(Materials provided)

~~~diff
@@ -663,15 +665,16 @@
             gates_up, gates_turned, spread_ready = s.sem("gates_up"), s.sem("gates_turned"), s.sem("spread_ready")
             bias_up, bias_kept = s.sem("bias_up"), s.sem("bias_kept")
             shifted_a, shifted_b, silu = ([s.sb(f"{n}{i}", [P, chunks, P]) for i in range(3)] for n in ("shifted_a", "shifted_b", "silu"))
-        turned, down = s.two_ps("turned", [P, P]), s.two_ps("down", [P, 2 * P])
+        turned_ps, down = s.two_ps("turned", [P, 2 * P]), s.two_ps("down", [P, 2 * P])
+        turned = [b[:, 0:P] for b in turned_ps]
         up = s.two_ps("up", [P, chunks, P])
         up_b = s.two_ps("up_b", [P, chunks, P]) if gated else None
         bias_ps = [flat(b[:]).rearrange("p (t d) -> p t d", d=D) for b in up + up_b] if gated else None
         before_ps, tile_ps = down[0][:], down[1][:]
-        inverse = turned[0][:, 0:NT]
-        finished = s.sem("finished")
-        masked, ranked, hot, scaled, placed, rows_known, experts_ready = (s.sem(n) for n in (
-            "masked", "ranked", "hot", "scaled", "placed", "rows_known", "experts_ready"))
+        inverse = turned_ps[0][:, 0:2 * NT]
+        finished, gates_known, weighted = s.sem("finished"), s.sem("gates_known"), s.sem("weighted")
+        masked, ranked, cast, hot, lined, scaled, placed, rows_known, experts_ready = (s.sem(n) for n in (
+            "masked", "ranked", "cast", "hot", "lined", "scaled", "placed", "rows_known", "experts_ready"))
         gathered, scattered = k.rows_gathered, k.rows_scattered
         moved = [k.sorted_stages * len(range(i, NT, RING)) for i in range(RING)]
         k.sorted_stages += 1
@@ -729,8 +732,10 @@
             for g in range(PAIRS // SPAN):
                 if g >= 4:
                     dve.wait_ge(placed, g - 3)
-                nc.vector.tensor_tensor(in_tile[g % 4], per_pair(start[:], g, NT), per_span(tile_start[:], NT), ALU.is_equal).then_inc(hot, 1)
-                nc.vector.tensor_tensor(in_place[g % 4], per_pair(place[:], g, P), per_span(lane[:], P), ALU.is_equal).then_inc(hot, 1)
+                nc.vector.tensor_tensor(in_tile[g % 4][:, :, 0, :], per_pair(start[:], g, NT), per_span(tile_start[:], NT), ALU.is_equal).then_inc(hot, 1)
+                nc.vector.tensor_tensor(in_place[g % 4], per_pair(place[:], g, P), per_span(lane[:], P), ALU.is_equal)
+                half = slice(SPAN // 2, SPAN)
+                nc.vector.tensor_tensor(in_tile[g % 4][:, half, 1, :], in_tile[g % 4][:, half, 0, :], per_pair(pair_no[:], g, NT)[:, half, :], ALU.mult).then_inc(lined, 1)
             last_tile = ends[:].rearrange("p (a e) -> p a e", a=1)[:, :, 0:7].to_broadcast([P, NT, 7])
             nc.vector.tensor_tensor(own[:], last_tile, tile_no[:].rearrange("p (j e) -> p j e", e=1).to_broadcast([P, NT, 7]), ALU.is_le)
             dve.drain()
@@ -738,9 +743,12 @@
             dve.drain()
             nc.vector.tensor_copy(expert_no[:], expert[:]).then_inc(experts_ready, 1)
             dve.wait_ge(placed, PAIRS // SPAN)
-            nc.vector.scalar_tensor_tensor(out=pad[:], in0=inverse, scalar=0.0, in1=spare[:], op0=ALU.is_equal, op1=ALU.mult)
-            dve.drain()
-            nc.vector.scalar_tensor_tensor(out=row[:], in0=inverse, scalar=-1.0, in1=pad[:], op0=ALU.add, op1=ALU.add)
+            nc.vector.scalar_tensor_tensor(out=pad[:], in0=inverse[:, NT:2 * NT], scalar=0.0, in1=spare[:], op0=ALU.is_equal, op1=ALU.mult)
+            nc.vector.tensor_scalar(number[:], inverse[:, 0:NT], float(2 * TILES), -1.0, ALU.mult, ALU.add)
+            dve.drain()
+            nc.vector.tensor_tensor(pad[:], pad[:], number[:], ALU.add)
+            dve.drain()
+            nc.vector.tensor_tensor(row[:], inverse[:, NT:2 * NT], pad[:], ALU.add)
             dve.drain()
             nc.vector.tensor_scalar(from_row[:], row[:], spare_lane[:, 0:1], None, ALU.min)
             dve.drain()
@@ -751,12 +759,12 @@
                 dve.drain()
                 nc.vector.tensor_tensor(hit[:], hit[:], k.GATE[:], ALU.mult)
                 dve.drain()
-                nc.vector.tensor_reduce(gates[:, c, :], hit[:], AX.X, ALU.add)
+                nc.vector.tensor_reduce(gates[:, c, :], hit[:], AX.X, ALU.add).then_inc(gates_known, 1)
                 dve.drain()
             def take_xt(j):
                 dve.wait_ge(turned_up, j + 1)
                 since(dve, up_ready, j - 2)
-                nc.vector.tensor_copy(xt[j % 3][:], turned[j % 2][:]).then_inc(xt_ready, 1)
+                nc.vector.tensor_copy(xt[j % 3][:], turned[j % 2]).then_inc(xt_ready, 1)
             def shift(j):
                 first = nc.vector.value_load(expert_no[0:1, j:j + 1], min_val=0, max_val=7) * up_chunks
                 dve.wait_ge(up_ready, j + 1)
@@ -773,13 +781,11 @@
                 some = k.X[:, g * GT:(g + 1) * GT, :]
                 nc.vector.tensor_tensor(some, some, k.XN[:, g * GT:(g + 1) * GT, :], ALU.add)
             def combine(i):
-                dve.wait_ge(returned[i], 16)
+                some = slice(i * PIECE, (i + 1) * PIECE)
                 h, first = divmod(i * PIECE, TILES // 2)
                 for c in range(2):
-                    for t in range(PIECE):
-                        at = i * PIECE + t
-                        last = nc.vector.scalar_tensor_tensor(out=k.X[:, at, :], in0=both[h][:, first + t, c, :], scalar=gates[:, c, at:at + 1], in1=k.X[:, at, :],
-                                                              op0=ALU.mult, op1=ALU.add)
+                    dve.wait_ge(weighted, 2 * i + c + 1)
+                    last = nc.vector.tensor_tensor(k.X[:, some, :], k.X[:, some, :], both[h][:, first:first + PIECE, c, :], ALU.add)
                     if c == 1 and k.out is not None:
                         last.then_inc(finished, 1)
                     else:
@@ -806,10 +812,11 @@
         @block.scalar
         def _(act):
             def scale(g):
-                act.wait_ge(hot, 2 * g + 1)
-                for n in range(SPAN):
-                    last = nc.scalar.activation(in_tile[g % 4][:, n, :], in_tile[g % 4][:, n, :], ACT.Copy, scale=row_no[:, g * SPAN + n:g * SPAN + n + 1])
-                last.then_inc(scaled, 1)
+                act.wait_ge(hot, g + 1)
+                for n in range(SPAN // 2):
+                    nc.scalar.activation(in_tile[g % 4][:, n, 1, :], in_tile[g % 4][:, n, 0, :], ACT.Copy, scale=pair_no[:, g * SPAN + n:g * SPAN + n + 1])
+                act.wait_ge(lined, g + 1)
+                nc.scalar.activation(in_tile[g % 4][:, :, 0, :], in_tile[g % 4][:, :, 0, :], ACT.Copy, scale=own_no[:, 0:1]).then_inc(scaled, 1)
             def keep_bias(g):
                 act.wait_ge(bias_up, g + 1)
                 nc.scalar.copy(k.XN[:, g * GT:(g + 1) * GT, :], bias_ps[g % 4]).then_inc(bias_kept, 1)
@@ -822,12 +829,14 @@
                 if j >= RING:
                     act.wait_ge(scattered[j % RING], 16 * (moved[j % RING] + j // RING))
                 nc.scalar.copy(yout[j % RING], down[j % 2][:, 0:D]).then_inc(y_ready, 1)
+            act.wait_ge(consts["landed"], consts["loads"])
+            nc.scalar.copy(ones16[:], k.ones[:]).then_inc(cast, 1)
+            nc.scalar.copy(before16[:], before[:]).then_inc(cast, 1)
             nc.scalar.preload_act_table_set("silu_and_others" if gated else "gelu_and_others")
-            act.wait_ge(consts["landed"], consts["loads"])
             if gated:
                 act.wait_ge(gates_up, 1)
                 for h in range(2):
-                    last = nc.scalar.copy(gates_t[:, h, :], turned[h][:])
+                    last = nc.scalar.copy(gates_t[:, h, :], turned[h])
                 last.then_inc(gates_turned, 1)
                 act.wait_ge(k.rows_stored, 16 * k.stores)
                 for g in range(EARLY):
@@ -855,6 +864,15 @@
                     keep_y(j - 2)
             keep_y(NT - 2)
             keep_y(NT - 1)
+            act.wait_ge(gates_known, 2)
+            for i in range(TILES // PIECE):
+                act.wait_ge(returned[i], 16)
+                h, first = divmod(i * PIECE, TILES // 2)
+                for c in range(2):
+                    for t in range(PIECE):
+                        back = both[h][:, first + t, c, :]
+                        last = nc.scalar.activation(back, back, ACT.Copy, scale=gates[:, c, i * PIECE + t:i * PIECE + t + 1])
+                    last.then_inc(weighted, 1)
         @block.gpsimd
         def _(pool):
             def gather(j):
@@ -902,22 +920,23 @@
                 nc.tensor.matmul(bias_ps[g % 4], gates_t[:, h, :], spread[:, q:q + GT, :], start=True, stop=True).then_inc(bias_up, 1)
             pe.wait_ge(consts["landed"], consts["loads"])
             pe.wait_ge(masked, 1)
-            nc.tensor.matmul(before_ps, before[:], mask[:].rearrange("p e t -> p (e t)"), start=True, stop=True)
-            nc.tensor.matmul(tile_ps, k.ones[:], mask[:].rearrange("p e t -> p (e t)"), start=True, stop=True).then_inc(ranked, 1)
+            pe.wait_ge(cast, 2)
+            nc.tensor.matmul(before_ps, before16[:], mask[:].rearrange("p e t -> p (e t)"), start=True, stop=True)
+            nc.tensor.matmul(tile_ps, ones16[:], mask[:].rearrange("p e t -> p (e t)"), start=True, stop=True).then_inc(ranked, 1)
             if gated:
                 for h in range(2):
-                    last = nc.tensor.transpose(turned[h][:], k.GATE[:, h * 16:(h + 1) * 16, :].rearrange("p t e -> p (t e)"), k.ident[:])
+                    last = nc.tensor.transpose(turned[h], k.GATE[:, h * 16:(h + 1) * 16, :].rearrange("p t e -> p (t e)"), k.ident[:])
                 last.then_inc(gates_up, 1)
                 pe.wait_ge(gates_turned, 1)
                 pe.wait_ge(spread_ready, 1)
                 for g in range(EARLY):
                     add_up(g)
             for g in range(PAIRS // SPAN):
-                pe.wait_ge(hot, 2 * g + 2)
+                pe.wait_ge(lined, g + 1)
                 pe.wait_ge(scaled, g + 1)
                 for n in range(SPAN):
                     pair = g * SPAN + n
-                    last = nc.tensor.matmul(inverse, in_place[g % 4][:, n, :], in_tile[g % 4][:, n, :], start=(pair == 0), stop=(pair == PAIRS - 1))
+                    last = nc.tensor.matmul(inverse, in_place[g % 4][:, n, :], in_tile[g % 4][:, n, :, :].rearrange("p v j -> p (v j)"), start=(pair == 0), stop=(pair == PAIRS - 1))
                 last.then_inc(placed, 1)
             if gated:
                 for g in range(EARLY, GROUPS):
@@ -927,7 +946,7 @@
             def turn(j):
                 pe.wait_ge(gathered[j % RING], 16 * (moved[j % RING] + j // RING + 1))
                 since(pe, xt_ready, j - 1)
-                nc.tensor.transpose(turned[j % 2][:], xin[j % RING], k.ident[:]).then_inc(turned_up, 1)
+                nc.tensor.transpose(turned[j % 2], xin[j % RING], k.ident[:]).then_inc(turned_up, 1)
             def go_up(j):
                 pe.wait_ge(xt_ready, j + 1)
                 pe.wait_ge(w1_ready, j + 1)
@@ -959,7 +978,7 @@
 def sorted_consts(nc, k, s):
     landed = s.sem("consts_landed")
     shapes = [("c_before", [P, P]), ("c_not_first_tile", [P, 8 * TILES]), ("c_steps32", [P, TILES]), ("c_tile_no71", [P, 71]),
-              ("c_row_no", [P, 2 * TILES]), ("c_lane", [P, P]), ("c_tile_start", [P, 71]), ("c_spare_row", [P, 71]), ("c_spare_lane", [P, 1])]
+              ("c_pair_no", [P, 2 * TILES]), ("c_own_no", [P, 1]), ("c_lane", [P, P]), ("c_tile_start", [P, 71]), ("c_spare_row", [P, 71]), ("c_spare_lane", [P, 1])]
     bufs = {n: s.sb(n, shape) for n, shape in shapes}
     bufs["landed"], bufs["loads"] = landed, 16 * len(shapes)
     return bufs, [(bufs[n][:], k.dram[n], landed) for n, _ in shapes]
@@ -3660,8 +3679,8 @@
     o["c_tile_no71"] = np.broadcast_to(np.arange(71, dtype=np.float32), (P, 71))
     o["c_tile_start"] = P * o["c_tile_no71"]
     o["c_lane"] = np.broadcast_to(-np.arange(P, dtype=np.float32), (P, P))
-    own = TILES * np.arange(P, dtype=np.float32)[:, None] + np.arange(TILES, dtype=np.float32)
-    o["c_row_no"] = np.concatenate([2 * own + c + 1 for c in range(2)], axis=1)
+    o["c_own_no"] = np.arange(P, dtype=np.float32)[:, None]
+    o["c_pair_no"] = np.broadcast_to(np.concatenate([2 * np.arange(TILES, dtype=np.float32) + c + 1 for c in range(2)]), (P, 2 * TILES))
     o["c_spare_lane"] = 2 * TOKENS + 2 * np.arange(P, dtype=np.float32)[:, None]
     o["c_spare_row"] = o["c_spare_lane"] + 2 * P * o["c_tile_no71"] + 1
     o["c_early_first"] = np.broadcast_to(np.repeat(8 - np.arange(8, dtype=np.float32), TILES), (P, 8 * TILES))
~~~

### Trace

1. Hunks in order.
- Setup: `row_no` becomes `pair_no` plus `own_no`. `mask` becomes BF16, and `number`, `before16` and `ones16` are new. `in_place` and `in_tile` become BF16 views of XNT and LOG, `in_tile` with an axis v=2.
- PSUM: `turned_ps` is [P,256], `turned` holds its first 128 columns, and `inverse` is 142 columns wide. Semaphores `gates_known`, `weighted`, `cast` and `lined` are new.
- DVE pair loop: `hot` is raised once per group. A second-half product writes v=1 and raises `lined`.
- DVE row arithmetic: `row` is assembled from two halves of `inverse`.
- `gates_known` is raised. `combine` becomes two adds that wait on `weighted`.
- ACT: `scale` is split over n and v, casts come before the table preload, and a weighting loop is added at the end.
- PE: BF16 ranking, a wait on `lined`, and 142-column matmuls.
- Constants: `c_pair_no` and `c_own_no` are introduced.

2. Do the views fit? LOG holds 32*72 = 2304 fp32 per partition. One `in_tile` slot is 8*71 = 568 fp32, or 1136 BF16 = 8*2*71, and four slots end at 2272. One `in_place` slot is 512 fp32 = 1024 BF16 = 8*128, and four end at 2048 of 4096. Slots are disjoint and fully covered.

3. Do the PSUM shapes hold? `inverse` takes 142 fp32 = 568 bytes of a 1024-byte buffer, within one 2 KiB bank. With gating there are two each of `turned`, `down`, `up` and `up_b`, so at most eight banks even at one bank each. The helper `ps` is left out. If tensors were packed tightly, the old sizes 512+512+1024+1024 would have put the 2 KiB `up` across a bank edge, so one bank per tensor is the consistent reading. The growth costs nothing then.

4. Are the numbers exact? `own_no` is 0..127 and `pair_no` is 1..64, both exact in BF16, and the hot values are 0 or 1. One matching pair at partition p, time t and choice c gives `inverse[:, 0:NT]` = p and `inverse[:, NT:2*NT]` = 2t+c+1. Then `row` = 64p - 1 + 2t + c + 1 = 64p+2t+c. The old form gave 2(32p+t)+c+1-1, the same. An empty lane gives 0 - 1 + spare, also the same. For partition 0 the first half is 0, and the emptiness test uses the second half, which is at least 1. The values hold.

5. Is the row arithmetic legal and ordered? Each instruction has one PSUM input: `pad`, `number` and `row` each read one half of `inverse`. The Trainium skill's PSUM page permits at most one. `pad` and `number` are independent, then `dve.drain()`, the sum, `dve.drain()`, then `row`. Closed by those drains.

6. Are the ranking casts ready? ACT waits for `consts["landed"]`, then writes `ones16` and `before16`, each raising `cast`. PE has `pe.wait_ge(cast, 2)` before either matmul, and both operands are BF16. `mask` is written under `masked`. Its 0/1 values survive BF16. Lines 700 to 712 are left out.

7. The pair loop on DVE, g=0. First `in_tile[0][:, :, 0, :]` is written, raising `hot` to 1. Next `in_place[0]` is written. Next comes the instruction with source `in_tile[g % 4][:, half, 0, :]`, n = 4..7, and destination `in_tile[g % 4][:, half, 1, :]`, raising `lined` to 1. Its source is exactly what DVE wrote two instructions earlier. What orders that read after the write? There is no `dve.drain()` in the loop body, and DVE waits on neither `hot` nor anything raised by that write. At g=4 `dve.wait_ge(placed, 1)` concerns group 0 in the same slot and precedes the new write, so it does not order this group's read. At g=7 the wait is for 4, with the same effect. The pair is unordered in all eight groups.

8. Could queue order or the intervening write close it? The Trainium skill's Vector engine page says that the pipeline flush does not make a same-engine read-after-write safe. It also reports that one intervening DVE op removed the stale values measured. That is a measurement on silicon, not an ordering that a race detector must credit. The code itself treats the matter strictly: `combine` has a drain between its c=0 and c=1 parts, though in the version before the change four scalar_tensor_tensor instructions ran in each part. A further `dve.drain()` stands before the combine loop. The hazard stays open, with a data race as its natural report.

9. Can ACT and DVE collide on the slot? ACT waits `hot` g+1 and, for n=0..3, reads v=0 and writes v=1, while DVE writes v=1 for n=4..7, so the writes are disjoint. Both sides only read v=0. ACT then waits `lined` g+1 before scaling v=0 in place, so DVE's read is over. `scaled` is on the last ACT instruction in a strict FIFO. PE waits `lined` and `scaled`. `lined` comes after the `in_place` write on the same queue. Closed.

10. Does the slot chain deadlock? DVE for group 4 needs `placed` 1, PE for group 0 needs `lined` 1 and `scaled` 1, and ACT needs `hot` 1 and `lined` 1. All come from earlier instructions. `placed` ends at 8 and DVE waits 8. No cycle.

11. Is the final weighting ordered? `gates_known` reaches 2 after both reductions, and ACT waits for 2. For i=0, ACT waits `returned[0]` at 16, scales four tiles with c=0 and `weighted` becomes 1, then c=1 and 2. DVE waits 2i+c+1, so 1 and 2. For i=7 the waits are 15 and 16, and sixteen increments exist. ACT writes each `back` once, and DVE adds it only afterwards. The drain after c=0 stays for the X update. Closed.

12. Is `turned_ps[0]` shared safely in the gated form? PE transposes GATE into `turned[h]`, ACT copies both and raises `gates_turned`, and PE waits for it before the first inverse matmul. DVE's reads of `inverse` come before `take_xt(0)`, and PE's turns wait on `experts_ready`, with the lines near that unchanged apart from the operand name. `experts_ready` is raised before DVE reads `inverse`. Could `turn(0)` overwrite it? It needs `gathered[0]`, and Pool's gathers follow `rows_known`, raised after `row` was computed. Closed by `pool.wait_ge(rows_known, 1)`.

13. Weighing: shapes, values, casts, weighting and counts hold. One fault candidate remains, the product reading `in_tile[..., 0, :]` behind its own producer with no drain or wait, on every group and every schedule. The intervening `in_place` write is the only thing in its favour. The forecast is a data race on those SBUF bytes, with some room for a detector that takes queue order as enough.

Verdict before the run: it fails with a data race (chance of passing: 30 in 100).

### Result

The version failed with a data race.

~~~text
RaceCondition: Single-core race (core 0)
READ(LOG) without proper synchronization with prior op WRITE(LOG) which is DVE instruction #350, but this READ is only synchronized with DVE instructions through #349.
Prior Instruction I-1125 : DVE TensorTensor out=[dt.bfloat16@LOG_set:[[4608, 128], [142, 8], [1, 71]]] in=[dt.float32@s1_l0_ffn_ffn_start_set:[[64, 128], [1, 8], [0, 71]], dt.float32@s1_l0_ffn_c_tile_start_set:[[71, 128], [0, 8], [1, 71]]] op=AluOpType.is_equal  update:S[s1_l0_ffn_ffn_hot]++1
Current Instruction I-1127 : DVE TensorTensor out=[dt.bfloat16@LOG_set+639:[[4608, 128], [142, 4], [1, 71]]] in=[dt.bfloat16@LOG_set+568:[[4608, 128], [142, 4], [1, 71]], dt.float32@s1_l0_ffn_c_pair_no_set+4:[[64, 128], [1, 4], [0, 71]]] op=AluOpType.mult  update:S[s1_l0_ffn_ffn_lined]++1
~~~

(End Materials provided)
(Materials provided)

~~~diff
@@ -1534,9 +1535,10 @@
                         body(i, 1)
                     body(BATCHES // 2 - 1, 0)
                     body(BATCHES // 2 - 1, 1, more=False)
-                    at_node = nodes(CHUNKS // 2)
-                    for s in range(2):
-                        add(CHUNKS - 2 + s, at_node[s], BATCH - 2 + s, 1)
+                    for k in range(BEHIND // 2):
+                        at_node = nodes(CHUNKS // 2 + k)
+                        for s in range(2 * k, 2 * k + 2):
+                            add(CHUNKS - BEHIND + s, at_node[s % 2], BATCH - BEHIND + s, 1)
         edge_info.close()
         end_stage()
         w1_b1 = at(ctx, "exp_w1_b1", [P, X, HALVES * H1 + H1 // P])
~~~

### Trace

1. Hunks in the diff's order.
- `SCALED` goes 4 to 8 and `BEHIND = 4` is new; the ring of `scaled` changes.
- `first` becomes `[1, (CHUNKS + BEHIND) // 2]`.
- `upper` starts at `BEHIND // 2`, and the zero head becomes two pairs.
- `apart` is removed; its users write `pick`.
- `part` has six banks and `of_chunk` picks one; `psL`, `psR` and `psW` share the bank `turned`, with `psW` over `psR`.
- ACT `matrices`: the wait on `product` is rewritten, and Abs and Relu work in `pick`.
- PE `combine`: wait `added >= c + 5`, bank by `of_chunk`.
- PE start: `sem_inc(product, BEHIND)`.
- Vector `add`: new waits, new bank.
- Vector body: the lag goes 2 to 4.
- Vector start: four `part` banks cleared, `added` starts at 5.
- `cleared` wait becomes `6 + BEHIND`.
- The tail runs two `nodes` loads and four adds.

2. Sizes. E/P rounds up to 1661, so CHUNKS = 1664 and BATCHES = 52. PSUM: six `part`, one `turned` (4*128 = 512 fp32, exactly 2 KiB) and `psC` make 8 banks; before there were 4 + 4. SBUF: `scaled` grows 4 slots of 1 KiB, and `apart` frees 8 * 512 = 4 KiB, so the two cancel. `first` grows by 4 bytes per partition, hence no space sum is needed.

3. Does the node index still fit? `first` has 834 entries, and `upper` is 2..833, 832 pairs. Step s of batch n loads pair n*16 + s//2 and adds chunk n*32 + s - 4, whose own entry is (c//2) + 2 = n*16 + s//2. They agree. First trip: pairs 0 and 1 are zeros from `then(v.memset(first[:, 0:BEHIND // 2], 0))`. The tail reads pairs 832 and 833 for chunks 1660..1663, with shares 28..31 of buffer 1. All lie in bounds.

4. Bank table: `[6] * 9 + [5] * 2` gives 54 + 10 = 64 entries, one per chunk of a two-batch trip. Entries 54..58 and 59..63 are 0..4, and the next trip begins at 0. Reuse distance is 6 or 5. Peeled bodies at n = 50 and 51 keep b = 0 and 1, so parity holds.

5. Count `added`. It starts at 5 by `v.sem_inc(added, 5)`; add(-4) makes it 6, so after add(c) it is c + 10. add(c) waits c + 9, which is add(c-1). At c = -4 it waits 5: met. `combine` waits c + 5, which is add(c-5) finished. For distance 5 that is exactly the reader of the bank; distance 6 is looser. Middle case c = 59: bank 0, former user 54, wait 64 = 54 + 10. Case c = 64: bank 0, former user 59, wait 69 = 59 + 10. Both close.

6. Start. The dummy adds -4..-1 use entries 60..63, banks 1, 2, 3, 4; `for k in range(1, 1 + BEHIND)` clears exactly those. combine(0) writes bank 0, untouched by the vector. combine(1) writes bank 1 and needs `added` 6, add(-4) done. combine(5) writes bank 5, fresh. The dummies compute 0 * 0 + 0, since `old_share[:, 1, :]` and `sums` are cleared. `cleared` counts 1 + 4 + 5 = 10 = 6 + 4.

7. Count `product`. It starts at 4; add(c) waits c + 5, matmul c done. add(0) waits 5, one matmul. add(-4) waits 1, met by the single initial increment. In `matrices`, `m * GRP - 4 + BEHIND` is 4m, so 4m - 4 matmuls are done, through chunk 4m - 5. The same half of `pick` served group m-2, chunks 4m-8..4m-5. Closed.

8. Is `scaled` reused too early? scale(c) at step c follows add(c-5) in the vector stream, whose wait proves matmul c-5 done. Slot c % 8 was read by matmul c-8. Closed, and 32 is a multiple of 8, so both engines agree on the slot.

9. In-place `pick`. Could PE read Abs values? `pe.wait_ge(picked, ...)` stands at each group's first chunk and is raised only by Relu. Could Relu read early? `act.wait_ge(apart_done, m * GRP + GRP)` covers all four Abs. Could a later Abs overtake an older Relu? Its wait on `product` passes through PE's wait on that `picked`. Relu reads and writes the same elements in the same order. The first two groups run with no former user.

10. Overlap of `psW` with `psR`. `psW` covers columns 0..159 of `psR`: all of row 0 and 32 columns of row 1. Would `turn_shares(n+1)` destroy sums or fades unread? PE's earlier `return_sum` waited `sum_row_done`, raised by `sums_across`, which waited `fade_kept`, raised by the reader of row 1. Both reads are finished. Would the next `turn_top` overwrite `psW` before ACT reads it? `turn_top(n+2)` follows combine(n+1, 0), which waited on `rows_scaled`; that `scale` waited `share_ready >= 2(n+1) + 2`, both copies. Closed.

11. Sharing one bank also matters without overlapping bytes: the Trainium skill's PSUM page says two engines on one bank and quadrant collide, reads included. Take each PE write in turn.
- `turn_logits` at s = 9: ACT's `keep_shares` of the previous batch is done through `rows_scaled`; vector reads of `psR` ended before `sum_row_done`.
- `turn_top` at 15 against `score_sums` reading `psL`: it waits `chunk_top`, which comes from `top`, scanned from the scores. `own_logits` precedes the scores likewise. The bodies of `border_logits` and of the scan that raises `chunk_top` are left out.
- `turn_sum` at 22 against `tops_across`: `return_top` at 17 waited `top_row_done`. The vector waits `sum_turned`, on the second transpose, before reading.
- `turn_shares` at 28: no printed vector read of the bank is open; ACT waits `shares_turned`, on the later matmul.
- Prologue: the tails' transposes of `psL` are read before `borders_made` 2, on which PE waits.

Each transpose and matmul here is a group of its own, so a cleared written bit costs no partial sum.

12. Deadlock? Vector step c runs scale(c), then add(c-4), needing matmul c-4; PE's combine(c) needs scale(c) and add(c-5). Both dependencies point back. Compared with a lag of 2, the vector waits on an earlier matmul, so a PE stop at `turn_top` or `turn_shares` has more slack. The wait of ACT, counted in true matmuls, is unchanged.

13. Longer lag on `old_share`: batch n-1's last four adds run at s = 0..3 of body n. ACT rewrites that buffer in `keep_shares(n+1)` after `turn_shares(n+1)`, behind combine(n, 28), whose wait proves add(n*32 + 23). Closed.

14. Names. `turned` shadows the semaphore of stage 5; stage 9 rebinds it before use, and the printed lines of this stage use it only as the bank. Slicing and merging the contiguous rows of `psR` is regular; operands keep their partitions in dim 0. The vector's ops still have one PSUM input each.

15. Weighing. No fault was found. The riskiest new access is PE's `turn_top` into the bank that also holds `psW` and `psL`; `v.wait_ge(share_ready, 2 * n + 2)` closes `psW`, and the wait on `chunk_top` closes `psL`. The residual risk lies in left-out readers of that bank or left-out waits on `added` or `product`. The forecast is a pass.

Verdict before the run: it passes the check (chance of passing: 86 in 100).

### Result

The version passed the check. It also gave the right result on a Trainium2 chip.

(End Materials provided)

All that is wanted is the stretch of lines above from the one containing "10. Does the" through the one containing "shared safely in", duplicated exactly.

Exercise result:
10. Does the slot chain deadlock? DVE for group 4 needs `placed` 1, PE for group 0 needs `lined` 1 and `scaled` 1, and ACT needs `hot` 1 and `lined` 1. All come from earlier instructions. `placed` ends at 8 and DVE waits 8. No cycle.

11. Is the final weighting ordered? `gates_known` reaches 2 after both reductions, and ACT waits for 2. For i=0, ACT waits `returned[0]` at 16, scales four tiles with c=0 and `weighted` becomes 1, then c=1 and 2. DVE waits 2i+c+1, so 1 and 2. For i=7 the waits are 15 and 16, and sixteen increments exist. ACT writes each `back` once, and DVE adds it only afterwards. The drain after c=0 stays for the X update. Closed.

12. Is `turned_ps[0]` shared safely in the gated form? PE transposes GATE into `turned[h]`, ACT copies both and raises `gates_turned`, and PE waits for it before the first inverse matmul. DVE's reads of `inverse` come before `take_xt(0)`, and PE's turns wait on `experts_ready`, with the lines near that unchanged apart from the operand name. `experts_ready` is raised before DVE reads `inverse`. Could `turn(0)` overwrite it? It needs `gathered[0]`, and Pool's gathers follow `rows_known`, raised after `row` was computed. Closed by `pool.wait_ge(rows_known, 1)`.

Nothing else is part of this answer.